*Material supplied:*

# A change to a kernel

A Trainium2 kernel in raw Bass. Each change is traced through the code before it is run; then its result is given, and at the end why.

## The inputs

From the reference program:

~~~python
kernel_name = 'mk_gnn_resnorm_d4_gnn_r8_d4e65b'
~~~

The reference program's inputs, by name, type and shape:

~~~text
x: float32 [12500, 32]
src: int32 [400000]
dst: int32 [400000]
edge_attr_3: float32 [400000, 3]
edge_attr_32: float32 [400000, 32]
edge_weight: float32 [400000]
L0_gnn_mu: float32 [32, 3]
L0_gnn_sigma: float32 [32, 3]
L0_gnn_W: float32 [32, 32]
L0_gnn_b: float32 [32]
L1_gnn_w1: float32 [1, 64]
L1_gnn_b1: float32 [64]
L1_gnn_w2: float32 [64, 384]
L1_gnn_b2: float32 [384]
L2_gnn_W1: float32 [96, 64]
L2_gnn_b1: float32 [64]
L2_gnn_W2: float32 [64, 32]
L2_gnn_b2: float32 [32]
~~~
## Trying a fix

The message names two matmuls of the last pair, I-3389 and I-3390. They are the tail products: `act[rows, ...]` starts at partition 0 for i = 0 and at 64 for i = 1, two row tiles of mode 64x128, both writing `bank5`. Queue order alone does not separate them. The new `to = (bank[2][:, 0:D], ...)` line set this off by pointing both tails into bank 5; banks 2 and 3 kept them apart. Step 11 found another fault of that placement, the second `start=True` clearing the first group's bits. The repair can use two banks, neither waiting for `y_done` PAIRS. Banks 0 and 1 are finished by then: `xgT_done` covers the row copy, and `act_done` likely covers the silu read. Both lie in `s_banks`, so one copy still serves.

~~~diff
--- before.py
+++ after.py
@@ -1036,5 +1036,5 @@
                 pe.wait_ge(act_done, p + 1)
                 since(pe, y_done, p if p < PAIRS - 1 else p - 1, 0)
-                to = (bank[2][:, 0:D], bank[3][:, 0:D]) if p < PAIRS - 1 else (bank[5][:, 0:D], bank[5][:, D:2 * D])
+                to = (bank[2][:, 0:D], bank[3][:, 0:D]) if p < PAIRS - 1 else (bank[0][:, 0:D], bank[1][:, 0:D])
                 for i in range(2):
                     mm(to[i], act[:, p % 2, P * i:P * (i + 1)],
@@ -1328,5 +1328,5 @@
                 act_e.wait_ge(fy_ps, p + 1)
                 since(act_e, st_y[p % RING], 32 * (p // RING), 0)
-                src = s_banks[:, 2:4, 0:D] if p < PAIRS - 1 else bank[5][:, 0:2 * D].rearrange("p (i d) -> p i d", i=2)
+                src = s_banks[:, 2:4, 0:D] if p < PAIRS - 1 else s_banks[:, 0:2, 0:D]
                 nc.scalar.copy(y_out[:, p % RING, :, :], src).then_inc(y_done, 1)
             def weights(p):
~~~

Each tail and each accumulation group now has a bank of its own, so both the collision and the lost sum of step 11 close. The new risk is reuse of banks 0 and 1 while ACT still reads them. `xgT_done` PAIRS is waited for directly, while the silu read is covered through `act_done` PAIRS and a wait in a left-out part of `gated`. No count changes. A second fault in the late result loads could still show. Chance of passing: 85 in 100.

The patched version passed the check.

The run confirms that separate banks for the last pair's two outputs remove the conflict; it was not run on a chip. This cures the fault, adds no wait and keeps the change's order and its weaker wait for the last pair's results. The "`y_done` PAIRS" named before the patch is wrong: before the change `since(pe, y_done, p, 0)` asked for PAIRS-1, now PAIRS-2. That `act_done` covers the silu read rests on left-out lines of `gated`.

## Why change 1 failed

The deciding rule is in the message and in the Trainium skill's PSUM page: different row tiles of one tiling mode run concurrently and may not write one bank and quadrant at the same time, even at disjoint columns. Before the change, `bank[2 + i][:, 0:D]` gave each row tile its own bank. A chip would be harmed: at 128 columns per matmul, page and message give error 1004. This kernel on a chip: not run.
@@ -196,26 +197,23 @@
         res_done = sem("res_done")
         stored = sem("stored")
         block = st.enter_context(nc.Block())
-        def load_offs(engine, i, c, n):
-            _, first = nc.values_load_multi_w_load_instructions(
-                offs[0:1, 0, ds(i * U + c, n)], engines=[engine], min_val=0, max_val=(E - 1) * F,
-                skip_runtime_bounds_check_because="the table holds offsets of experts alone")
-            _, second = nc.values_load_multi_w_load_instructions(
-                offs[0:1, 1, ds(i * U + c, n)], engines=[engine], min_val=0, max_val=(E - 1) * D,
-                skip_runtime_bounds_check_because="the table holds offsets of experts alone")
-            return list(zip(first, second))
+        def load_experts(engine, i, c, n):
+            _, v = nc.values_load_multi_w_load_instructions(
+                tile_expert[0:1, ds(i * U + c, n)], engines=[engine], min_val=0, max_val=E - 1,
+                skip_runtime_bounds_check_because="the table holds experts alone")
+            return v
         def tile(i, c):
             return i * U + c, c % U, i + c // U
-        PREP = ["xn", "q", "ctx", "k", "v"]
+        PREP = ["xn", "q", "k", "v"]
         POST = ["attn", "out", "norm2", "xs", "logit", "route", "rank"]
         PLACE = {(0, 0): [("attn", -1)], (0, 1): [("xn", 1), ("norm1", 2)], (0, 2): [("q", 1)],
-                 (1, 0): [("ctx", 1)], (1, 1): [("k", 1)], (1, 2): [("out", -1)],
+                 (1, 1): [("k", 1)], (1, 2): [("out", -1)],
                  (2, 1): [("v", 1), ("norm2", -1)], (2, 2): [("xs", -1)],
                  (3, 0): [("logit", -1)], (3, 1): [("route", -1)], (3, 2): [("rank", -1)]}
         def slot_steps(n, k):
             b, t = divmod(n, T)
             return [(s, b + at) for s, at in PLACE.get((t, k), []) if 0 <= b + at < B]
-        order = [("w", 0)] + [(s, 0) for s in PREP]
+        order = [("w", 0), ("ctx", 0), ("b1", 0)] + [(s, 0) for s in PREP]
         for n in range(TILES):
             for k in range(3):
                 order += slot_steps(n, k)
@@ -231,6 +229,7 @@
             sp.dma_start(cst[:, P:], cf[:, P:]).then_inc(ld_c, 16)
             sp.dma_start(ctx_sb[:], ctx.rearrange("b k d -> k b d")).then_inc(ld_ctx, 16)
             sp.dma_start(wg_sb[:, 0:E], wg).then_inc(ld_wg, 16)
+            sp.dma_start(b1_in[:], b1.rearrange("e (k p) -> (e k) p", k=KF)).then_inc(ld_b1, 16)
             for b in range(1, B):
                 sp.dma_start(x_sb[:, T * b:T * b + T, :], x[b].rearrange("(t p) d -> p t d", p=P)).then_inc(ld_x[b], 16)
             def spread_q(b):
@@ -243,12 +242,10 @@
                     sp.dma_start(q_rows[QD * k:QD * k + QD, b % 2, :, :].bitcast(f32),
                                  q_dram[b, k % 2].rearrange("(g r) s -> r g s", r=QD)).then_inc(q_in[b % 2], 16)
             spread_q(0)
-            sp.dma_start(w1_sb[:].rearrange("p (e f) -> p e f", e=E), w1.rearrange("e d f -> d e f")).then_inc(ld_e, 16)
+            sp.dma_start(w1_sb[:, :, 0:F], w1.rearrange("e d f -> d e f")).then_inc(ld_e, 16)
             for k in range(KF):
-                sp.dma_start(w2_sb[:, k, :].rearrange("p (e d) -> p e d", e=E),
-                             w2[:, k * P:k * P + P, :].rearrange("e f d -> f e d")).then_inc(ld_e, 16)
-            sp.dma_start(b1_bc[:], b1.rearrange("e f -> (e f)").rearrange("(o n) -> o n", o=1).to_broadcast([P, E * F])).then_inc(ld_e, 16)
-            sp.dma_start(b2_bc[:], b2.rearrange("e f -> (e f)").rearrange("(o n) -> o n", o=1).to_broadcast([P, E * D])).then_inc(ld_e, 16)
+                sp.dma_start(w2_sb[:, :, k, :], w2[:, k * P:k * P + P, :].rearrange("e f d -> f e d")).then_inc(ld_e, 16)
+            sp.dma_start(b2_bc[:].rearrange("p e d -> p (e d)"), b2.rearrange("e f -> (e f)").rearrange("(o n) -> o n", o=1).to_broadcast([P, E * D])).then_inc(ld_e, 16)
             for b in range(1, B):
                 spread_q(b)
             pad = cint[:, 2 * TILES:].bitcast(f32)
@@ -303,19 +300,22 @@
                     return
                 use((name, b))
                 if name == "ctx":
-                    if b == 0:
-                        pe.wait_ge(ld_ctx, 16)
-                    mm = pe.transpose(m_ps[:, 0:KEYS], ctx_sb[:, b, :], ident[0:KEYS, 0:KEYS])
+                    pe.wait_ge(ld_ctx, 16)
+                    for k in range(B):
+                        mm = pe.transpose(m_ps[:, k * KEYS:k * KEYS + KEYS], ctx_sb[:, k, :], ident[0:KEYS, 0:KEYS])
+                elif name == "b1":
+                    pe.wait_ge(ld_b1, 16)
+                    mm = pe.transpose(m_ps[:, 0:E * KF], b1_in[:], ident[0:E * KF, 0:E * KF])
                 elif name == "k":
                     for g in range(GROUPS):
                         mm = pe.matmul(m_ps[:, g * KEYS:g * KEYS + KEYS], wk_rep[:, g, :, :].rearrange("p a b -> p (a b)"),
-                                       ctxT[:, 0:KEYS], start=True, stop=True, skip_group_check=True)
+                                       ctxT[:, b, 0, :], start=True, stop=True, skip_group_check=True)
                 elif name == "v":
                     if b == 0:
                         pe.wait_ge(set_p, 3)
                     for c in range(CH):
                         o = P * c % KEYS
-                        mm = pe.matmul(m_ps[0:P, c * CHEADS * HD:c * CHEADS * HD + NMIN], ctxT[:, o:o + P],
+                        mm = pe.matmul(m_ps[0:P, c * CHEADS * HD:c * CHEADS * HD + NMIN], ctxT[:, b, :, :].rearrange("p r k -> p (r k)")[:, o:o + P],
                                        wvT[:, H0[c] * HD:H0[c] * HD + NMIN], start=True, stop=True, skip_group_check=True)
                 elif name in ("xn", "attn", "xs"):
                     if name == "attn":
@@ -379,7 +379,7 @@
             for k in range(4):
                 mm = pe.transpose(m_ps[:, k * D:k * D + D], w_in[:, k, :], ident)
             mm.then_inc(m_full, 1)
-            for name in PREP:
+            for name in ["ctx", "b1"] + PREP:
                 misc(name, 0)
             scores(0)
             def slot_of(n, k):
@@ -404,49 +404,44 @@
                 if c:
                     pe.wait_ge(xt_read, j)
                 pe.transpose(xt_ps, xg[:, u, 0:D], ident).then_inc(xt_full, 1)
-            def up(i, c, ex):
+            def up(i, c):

*Brief:* Copy out the lines of the data where the string "attn" occurs.

*Final answer:*
         POST = ["attn", "out", "norm2", "xs", "logit", "route", "rank"]
         PLACE = {(0, 0): [("attn", -1)], (0, 1): [("xn", 1), ("norm1", 2)], (0, 2): [("q", 1)],
                 elif name in ("xn", "attn", "xs"):
                     if name == "attn":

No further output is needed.